● **YOUR INSTRUCTIONS**:
List each line of the data that holds the word "ident".
- Opening Delimiter -
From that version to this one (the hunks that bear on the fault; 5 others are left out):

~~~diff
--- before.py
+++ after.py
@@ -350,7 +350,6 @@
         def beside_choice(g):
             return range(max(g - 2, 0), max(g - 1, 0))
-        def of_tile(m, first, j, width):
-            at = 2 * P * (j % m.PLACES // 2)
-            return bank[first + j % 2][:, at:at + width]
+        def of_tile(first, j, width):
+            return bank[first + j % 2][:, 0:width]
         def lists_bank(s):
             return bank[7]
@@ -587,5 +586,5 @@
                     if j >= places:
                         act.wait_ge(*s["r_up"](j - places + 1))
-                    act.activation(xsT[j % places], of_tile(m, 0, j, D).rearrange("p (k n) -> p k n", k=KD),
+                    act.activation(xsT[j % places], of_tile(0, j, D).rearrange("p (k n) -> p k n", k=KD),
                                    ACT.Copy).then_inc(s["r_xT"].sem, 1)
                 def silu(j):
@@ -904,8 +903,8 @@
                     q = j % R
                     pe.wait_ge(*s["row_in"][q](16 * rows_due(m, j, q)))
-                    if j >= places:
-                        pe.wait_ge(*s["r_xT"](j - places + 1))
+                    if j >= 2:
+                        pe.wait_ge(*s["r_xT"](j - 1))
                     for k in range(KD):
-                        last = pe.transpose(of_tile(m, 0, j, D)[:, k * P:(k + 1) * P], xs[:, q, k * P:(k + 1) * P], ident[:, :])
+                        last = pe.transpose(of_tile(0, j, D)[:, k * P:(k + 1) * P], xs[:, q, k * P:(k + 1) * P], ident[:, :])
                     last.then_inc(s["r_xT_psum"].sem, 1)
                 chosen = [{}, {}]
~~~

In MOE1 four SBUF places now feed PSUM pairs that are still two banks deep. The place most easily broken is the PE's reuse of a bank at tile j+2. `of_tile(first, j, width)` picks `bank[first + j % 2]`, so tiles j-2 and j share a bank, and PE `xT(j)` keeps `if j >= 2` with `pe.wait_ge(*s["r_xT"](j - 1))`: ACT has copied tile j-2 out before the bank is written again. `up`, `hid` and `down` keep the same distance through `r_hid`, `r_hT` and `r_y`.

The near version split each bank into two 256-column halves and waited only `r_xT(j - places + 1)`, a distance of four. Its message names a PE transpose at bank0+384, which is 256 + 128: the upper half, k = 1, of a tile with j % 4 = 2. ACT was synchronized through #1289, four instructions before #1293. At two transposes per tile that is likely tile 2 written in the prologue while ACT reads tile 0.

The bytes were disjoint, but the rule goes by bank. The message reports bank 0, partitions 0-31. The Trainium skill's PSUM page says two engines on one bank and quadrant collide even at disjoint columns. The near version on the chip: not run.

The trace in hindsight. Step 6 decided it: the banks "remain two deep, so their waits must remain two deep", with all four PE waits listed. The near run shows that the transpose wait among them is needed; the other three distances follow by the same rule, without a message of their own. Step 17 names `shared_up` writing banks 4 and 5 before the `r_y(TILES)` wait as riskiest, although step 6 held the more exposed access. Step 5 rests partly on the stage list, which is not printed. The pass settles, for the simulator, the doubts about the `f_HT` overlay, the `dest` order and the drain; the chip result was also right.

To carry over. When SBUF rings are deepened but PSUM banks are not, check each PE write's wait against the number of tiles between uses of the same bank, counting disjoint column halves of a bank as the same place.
- Closing Delimiter -
● **OUTPUT OF THE TASK**:
-                        last = pe.transpose(of_tile(m, 0, j, D)[:, k * P:(k + 1) * P], xs[:, q, k * P:(k + 1) * P], ident[:, :])
+                        last = pe.transpose(of_tile(0, j, D)[:, k * P:(k + 1) * P], xs[:, q, k * P:(k + 1) * P], ident[:, :])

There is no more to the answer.